I have worked in many varied fields within the arts for fifty years as a performer, teacher, theatre designer, prop maker, production and project advisor, gallery director and curator and workshop coordinator.
My life long interest in making from salvaged elements has its roots in post war Britain, a time of austerity and uncertainty. My parents were politically and socially conscious, northern working class people and highly creative. They acquired skills out of necessity.
I trained as a dancer at the Ballet Rambert School under Dame Marie Rambert, dancing with her company in the sixties and, later, performing for other companies in Europe.
In 1967 I married dancer-choreographer Christopher Bruce.
My visual art studies began in 1975. I was privileged to be tutored by Prunella Clough during my M.A degree in Printmaking at Wimbledon School of Art. Cutting and carving wood blocks lead me into carpentry and the three dimensional world eventually connected me with stage and costume design.
My practice is solitary and silent, similar in nature to the “Outsider” artists in its obsessive nature.

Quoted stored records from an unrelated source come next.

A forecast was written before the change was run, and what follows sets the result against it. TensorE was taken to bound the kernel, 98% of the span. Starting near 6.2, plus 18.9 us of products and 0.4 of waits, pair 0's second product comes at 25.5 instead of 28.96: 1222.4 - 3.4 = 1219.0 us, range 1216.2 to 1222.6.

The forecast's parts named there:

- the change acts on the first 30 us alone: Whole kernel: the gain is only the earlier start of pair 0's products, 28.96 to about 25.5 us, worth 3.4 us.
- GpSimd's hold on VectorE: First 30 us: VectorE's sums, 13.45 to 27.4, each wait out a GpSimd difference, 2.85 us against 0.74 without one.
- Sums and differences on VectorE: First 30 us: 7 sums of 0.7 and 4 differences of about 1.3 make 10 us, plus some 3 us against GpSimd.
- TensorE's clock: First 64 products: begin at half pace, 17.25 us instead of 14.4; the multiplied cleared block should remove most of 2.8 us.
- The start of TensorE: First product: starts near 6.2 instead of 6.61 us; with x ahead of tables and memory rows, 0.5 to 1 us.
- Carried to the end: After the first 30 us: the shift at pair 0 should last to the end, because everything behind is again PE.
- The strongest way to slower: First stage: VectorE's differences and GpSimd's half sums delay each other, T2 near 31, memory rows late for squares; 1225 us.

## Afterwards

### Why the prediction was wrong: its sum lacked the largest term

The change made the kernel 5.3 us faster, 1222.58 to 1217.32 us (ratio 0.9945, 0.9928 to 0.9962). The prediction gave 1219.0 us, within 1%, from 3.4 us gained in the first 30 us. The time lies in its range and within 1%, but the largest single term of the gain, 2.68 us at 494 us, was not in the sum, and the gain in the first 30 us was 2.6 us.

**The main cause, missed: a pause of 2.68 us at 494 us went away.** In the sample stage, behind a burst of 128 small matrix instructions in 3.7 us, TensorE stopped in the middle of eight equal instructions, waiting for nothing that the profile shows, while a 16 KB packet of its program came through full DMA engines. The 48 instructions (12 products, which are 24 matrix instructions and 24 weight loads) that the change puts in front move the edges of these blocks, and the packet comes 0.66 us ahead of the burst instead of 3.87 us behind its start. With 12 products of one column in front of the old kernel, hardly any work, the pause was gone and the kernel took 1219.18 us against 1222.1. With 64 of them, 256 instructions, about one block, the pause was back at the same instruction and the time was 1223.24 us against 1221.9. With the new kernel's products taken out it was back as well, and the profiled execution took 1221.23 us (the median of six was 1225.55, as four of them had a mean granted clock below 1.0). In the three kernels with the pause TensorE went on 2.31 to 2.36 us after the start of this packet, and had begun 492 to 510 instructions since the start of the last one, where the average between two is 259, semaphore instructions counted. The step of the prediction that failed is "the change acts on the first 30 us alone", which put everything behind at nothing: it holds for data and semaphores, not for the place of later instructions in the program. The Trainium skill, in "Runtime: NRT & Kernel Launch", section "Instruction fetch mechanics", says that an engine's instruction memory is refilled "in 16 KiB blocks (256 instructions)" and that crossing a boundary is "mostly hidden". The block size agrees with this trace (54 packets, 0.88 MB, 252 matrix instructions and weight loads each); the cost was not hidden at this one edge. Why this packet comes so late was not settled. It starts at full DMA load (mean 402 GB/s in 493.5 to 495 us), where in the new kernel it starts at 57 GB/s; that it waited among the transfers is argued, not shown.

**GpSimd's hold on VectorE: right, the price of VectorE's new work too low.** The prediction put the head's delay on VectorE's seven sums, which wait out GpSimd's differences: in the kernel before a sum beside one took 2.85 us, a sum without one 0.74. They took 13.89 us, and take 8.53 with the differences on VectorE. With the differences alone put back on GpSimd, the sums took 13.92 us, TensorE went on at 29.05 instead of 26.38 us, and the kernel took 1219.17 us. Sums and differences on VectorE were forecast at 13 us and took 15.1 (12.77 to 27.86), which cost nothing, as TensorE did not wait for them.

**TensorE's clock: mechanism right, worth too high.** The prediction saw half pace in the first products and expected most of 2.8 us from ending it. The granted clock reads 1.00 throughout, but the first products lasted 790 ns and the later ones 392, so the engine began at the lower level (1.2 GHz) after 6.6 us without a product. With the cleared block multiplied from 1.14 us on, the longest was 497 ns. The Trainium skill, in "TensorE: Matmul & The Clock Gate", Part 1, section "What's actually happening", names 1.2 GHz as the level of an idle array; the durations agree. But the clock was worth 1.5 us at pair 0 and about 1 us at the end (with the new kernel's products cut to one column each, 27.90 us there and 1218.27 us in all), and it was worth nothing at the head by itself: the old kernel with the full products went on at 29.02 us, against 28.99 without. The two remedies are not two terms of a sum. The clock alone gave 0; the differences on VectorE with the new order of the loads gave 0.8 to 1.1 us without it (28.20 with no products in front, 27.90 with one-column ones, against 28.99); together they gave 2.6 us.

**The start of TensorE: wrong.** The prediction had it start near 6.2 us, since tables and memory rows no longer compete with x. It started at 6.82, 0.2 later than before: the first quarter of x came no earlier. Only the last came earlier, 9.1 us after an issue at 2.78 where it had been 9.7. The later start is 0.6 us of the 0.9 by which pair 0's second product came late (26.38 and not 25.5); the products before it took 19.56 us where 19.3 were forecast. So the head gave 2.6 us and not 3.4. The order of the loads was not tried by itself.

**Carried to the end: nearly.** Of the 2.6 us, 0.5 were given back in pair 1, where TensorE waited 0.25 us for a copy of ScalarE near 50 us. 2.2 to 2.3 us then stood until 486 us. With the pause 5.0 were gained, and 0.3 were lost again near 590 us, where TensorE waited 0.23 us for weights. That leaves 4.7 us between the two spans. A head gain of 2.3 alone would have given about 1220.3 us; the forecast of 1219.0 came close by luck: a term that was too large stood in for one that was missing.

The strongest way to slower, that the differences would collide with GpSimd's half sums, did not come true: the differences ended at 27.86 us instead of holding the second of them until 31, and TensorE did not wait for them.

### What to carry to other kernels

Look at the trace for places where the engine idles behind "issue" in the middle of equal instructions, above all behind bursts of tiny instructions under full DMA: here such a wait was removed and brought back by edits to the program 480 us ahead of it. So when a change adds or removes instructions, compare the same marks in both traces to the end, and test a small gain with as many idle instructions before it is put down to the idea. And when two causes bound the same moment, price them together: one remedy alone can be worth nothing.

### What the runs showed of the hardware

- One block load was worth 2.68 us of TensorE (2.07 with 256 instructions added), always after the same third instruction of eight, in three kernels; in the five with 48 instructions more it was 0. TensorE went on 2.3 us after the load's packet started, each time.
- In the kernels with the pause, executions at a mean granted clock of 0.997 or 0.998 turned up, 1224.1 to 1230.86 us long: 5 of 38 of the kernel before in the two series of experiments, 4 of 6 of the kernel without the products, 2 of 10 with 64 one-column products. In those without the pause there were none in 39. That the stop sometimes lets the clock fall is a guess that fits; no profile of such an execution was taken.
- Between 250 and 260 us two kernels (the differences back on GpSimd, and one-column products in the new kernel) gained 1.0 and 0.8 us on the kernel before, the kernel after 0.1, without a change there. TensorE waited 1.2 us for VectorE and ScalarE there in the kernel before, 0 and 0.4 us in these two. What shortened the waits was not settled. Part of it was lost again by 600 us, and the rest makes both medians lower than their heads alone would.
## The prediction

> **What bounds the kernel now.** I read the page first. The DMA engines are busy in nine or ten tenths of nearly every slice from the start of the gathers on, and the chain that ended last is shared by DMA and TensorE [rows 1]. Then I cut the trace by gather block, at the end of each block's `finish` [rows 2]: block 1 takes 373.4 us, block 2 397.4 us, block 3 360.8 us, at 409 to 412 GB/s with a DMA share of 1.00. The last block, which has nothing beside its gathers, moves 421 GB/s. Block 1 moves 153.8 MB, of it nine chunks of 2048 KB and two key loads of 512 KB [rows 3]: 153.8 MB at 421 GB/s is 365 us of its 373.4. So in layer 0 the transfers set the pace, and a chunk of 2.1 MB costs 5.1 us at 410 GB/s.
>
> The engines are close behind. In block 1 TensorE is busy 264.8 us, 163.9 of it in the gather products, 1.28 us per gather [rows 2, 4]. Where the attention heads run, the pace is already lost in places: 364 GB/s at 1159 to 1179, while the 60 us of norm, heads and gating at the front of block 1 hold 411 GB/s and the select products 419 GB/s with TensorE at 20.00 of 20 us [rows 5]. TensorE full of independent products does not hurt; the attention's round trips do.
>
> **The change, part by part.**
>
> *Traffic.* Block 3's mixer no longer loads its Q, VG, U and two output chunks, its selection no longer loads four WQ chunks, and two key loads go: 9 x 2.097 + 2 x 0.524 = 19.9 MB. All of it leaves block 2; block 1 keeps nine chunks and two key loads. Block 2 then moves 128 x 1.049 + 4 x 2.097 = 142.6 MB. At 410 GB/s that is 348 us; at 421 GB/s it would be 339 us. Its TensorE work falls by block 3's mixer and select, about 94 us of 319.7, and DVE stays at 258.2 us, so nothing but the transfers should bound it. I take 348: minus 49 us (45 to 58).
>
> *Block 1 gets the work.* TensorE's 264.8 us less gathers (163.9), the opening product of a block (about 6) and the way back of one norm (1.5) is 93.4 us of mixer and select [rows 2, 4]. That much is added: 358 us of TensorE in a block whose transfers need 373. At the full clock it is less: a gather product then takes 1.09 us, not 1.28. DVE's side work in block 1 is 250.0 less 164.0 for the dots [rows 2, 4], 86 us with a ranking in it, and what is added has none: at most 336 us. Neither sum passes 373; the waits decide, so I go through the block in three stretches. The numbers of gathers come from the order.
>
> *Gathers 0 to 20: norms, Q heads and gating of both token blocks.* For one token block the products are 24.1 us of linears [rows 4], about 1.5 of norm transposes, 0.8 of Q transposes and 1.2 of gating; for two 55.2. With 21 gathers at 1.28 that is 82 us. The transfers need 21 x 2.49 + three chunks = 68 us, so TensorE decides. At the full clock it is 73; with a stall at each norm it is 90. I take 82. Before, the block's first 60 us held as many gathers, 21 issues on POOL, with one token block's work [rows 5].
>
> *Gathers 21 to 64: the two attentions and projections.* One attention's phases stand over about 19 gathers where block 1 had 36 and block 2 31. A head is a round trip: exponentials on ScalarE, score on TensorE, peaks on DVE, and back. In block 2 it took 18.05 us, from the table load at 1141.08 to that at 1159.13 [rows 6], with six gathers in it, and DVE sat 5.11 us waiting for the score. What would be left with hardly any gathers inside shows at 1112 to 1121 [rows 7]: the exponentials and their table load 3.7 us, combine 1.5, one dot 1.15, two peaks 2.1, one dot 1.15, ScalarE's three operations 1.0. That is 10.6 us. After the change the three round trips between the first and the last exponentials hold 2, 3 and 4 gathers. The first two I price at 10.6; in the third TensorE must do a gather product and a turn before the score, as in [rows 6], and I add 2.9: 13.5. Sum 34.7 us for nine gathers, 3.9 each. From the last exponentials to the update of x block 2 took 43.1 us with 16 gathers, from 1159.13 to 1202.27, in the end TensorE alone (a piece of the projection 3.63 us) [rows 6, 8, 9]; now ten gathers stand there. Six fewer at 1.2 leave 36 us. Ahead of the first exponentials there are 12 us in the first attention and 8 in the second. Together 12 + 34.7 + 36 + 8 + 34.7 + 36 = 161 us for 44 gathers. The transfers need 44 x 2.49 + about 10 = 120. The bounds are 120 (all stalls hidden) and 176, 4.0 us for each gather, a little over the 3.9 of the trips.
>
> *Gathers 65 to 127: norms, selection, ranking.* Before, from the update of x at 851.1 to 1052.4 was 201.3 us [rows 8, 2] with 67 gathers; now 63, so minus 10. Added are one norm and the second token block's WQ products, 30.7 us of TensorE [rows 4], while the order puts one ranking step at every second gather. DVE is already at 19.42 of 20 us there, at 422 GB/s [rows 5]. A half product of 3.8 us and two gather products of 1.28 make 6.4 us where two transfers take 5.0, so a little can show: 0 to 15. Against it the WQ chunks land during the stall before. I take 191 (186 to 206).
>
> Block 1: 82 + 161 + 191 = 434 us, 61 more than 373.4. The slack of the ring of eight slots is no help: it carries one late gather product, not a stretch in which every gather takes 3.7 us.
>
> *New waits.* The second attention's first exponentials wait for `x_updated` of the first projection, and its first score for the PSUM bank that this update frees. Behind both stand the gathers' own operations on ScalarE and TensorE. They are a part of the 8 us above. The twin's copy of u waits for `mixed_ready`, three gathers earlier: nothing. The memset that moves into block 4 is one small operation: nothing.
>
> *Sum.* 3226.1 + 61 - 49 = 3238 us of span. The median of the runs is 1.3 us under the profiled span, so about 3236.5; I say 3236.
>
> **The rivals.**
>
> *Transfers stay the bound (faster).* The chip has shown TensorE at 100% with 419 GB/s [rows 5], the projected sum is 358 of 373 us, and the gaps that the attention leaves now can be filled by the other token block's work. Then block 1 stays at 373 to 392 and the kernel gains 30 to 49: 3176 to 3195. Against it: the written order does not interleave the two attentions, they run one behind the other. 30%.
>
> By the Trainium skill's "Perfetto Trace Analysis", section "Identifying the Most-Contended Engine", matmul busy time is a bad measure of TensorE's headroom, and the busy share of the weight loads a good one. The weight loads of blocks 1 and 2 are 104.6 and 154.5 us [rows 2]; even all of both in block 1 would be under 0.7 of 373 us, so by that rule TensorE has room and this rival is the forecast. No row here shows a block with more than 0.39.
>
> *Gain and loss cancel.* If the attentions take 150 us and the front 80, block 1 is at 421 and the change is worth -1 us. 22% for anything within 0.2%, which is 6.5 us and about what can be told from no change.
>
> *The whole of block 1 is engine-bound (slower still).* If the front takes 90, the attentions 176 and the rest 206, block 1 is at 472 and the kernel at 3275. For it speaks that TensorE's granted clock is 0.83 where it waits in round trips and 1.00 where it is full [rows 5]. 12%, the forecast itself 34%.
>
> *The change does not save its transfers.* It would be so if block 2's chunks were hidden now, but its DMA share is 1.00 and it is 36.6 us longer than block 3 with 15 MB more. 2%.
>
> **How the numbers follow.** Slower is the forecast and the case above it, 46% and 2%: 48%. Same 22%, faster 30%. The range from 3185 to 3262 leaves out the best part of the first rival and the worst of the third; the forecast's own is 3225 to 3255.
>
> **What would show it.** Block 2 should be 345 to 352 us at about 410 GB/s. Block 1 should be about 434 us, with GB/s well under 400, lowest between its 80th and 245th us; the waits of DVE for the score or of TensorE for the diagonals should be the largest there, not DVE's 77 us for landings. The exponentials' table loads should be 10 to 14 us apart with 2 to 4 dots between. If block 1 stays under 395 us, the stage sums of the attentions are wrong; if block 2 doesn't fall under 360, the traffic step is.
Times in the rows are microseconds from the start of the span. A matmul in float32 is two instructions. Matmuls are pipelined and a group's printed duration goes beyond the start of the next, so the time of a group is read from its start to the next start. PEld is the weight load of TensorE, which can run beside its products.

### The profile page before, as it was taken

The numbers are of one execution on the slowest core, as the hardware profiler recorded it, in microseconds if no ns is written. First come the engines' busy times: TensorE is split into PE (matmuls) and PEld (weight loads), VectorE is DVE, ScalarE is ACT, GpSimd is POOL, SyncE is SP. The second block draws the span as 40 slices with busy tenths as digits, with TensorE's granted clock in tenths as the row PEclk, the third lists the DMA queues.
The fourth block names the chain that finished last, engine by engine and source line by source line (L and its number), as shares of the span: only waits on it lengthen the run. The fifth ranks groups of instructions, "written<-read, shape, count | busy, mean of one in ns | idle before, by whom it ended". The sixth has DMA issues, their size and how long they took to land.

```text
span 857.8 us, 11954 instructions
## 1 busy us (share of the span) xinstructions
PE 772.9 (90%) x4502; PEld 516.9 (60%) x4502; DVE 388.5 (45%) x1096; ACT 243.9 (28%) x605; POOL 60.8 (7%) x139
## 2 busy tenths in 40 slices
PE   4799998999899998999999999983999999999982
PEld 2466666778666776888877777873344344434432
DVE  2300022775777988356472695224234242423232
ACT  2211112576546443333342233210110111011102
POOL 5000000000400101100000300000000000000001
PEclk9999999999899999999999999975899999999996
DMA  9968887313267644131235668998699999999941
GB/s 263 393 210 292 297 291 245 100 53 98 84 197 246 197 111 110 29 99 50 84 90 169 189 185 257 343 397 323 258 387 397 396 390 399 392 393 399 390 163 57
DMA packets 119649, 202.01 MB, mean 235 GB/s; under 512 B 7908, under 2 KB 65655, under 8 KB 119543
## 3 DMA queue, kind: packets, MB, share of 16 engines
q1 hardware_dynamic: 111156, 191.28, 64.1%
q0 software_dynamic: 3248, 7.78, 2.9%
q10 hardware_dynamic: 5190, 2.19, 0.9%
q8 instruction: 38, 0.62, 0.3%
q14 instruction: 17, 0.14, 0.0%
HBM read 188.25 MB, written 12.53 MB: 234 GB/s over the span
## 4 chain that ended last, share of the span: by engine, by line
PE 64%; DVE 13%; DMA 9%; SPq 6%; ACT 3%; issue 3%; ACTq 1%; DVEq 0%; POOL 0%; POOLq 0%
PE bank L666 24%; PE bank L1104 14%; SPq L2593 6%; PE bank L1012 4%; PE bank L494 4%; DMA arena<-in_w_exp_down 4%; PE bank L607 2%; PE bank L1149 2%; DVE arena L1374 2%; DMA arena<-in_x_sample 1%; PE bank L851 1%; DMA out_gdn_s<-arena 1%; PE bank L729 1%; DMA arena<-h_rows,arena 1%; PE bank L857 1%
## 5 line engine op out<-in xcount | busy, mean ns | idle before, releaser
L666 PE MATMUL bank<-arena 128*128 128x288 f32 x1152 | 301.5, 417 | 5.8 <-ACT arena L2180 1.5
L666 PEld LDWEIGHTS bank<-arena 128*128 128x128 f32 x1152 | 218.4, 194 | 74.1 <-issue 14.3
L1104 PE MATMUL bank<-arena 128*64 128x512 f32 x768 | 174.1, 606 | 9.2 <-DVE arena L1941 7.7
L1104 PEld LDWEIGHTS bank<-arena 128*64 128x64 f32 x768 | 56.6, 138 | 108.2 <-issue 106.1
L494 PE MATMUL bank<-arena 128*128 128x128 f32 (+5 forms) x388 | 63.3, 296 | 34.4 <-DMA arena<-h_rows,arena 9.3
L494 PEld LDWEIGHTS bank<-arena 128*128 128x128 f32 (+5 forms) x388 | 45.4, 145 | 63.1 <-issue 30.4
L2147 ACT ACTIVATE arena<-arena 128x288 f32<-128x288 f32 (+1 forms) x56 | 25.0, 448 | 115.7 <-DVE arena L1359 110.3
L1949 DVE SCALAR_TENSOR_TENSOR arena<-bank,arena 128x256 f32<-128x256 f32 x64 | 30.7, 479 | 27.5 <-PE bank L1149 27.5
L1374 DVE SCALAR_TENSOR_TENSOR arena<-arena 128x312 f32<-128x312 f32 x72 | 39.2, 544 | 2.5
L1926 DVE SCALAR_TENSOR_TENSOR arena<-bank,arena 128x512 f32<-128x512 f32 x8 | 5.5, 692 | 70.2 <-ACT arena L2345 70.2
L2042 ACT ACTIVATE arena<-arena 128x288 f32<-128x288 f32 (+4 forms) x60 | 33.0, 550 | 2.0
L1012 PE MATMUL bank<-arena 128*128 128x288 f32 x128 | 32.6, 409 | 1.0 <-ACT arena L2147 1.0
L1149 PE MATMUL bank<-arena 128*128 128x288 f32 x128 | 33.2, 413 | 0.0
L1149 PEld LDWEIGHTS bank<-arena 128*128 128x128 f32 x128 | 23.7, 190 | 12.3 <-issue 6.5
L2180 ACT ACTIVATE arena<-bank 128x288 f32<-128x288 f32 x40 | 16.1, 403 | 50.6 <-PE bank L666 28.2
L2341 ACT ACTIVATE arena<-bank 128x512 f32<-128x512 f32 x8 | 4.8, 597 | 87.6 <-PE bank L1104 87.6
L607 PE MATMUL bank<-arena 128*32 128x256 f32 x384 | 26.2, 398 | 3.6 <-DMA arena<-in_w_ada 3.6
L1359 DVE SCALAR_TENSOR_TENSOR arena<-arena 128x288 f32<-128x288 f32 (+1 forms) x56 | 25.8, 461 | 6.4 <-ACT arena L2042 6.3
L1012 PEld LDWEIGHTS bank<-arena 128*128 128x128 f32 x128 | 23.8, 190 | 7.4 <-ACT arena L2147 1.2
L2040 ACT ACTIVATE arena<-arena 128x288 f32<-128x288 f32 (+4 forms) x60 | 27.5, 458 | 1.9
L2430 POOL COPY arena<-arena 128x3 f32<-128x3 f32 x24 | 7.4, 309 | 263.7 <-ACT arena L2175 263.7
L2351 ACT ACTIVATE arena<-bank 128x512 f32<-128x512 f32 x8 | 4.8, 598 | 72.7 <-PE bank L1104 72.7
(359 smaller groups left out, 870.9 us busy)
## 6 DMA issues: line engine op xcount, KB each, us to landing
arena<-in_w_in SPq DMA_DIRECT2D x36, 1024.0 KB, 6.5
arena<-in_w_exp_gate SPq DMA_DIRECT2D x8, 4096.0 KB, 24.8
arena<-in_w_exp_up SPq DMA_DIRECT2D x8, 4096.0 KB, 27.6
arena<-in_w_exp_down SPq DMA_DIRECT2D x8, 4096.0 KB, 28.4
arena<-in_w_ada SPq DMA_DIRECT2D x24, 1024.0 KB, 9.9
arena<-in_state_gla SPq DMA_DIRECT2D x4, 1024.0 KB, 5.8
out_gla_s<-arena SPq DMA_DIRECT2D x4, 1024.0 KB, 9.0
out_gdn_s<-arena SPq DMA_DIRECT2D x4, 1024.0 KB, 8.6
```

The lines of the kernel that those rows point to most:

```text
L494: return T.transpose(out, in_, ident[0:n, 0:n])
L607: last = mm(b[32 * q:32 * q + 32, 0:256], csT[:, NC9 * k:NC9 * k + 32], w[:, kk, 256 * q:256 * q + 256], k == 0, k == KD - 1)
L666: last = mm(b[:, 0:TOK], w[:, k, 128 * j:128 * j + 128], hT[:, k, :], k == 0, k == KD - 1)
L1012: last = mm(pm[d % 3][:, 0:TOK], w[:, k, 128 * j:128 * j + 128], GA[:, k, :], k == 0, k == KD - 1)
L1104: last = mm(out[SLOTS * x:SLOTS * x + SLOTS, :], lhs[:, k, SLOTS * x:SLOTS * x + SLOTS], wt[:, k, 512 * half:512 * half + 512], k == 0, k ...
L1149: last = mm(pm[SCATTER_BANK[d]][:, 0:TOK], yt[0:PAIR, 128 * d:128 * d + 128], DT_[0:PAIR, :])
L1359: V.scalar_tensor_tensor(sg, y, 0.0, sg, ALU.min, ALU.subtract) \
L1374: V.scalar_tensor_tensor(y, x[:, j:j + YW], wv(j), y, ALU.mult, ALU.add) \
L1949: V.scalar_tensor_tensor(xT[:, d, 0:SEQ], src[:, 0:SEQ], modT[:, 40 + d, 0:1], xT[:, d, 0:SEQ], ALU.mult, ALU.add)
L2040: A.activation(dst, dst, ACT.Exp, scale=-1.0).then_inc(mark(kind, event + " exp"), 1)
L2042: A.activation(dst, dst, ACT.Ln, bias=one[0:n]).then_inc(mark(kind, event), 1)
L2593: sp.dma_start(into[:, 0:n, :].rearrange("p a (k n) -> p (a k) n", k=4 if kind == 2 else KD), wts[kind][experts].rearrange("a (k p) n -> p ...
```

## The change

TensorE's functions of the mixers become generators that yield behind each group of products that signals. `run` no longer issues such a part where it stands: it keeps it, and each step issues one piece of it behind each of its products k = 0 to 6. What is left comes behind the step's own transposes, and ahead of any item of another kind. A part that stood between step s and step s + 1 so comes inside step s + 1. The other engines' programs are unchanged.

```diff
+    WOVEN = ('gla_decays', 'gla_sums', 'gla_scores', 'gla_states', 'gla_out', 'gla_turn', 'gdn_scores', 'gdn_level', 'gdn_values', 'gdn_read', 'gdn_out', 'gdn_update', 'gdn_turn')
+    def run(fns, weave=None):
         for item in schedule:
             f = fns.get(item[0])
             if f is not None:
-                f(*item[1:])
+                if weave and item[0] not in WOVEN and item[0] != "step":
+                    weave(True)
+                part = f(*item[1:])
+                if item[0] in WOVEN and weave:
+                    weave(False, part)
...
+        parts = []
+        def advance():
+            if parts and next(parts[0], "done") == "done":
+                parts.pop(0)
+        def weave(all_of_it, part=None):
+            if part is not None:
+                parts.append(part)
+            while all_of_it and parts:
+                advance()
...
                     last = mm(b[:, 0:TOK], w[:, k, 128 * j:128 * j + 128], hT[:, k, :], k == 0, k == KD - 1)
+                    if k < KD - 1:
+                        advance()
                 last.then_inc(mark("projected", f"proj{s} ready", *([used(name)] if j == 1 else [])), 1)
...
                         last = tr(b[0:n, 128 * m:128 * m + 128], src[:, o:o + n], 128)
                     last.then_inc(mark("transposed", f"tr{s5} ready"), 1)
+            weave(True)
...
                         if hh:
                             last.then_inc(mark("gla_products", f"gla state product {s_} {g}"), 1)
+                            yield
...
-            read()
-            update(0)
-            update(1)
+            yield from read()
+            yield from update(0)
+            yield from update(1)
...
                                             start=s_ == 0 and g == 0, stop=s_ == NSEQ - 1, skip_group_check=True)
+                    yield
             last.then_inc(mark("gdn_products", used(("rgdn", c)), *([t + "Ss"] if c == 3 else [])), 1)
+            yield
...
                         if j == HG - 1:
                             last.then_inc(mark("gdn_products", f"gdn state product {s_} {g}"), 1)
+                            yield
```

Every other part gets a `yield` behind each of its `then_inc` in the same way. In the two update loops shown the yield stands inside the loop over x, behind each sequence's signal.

Certain creators challenge and inform my making; their convictions sustain and support my intention to chart my own territory without constraint: they are, amongst others, Eva Hesse, Doris Salcedo, Michel Nedjar, Judith Scott, Miroslaw Balka, Louise Bourgeois and Ron Mueck.
Much of my visual art work has focused on the plight of the oppressed and the complex vulnerability of humanity, acknowledging the courage of damaged and desperate people in crisis worldwide.
Creative activity nurtures essential life enhancing attributes: curiosity, imagination, resourcefulness and independence – benefits which cannot be measured.
I invite a the viewer to engage, interpret and, hopefully, experience their own new perspectives.